If your computer contracts a virus, would you remove the
outer casing and pour a cup of water into the electronic circuits? No, you say?
How ridiculous, you say? What about setting your computer on fire? I can guarantee
the virus will stop messing up the computer after it has burned to a crisp. There
is a procedure being done in “pain management” clinics that is just as
ridiculous. Patients who being treated for low back pain are having tiny,
sensitive nerve endings burned. Imagine being seared by a branding iron. Now
imagine that someone has come up with a tiny tool that bypasses protective
skin, muscle, and connective tissue, stabs into delicate nerve tissue, and
cauterizes it. In case you didn’t run out of the pain clinic screaming at the
first mention of burning nerves, please allow me to help you out with some
solid reasoning.
The first reason to avoid nerve cauterization is that nerves
do so much more than just report pain.

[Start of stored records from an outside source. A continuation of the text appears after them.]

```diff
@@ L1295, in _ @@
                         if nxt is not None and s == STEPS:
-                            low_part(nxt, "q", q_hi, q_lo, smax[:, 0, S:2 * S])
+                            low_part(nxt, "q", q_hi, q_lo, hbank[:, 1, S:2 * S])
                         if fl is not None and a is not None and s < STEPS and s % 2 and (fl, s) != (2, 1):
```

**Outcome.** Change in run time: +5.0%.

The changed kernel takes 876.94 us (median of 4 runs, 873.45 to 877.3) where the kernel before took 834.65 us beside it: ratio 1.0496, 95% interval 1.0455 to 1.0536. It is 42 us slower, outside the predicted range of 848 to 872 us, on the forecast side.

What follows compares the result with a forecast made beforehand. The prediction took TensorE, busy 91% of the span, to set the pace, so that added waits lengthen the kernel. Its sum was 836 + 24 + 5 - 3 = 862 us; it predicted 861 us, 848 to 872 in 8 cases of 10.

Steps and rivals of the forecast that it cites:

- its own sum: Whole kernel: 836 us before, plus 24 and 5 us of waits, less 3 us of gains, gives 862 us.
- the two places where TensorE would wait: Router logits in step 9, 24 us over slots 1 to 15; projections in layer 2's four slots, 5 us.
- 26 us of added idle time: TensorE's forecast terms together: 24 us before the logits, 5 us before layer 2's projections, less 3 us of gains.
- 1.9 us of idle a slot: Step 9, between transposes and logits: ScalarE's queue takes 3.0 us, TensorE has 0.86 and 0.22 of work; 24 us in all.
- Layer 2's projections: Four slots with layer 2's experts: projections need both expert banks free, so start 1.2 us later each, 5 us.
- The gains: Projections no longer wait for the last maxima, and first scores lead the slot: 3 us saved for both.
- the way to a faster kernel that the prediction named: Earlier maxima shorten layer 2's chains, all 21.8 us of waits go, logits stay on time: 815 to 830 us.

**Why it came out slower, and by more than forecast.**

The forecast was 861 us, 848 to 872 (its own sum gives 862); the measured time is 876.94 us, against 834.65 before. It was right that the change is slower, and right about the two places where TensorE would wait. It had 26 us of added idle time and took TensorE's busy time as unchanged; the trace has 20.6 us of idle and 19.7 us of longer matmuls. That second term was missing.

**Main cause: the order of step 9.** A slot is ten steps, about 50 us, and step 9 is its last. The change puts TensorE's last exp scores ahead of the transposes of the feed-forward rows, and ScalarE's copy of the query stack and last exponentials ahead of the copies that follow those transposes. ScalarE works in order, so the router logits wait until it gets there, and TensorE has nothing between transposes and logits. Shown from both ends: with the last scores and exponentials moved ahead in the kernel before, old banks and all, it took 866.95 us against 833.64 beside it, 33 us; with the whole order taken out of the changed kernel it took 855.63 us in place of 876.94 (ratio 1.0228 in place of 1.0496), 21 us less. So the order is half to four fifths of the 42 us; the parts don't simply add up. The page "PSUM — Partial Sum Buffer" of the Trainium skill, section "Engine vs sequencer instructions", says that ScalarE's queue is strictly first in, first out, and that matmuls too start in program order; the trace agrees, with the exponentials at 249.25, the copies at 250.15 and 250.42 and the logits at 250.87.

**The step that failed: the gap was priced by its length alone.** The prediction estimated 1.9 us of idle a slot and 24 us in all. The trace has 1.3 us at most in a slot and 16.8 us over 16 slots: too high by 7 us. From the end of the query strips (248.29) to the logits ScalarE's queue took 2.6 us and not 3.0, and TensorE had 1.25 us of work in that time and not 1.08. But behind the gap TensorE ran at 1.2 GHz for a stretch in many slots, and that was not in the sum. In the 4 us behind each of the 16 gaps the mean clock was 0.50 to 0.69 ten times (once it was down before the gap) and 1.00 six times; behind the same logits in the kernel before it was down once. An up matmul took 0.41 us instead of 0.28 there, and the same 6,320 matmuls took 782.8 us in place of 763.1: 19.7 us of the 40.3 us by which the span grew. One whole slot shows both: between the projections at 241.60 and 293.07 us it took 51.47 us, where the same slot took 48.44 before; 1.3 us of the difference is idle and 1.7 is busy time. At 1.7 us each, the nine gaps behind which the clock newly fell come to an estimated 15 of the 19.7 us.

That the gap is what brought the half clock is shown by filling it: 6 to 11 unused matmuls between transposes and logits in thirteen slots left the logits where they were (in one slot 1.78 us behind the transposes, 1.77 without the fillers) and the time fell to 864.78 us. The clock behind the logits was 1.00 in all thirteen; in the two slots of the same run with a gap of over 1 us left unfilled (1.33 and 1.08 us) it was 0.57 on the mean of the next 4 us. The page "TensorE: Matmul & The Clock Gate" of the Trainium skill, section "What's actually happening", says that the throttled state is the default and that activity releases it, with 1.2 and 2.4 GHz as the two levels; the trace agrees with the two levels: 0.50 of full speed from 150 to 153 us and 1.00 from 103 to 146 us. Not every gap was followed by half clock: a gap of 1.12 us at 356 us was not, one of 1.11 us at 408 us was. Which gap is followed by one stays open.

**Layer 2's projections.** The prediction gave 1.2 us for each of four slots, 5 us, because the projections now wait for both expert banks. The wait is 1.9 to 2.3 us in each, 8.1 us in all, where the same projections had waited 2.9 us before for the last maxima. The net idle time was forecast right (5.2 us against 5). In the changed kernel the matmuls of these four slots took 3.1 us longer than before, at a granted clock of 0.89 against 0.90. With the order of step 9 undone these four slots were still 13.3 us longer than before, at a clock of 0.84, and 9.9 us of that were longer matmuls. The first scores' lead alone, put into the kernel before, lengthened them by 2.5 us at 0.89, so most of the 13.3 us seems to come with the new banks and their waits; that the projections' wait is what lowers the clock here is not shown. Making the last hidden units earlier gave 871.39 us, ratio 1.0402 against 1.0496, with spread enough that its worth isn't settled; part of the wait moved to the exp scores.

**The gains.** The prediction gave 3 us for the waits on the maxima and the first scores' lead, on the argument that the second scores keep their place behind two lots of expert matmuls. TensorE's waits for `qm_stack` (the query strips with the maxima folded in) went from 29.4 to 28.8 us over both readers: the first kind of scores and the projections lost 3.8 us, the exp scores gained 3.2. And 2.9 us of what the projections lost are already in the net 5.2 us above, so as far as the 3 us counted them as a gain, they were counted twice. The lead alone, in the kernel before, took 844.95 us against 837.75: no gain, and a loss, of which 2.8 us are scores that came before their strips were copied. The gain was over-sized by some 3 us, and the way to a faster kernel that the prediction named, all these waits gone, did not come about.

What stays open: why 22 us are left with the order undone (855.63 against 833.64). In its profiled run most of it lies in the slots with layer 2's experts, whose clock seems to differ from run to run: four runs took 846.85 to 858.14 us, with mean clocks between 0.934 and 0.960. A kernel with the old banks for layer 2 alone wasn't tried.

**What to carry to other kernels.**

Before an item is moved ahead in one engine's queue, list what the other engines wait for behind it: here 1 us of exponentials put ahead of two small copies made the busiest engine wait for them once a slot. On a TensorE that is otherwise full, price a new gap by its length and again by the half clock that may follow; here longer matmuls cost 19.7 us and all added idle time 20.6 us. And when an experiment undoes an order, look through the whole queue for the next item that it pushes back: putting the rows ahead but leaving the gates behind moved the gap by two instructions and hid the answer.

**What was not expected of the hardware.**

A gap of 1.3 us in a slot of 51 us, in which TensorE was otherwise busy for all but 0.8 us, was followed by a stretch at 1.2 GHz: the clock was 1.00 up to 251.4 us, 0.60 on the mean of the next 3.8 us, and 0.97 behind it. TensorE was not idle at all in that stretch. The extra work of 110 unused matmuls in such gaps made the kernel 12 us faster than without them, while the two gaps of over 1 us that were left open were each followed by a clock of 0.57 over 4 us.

By deadening nerves, you have effectively
shut down your body’s method of proprioception (the sensation of the position
of your body), sense of balance that relies on messages about joint position,
and signals about the range of motion capabilities of the joint effected. This
means that you are likely to abuse the already compromised areas of your spine
because it can’t tell you to stop a certain harmful movement; you have killed
the method of communication.
The second reason to walk out of any office that suggests
nerve cauterization is that, besides the fact that killing nerves does not fix
your problem, the nerves grow back.
Sometimes, scar tissue builds up, too, compounding your original problem. Your
body needs nerves; so badly, in fact, that when you kill them, they grow back.
Most people who burn their spinal nerves have it done again…and again. And the
pain comes back with the nerve endings, by the way.
The third reason to avoid this procedure,
in case you need a third reason, is something called sensitization. The more
you poke a sore spot, the more it hurts. A keyed up nervous system will often
send more, stronger pain signals to your brain over time, if you never take
care of the root problem. Trust me when I say nerves are not the problem.
Nerves are the highly sensitive communication pathway for EVERYTHING your body
does. The problem causing back pain can be anything from a broken bone to
strained/sprained muscles and ligaments. Very often the problem is what
chiropractors call subluxation, which is a simple (and sometimes painful)
misalignment and fixation of spinal joints, causing inflammation and pressure
on nerves. To fix this problem, do not remove the nerves, remove the pressure.
Get adjusted at your chiropractor’s office.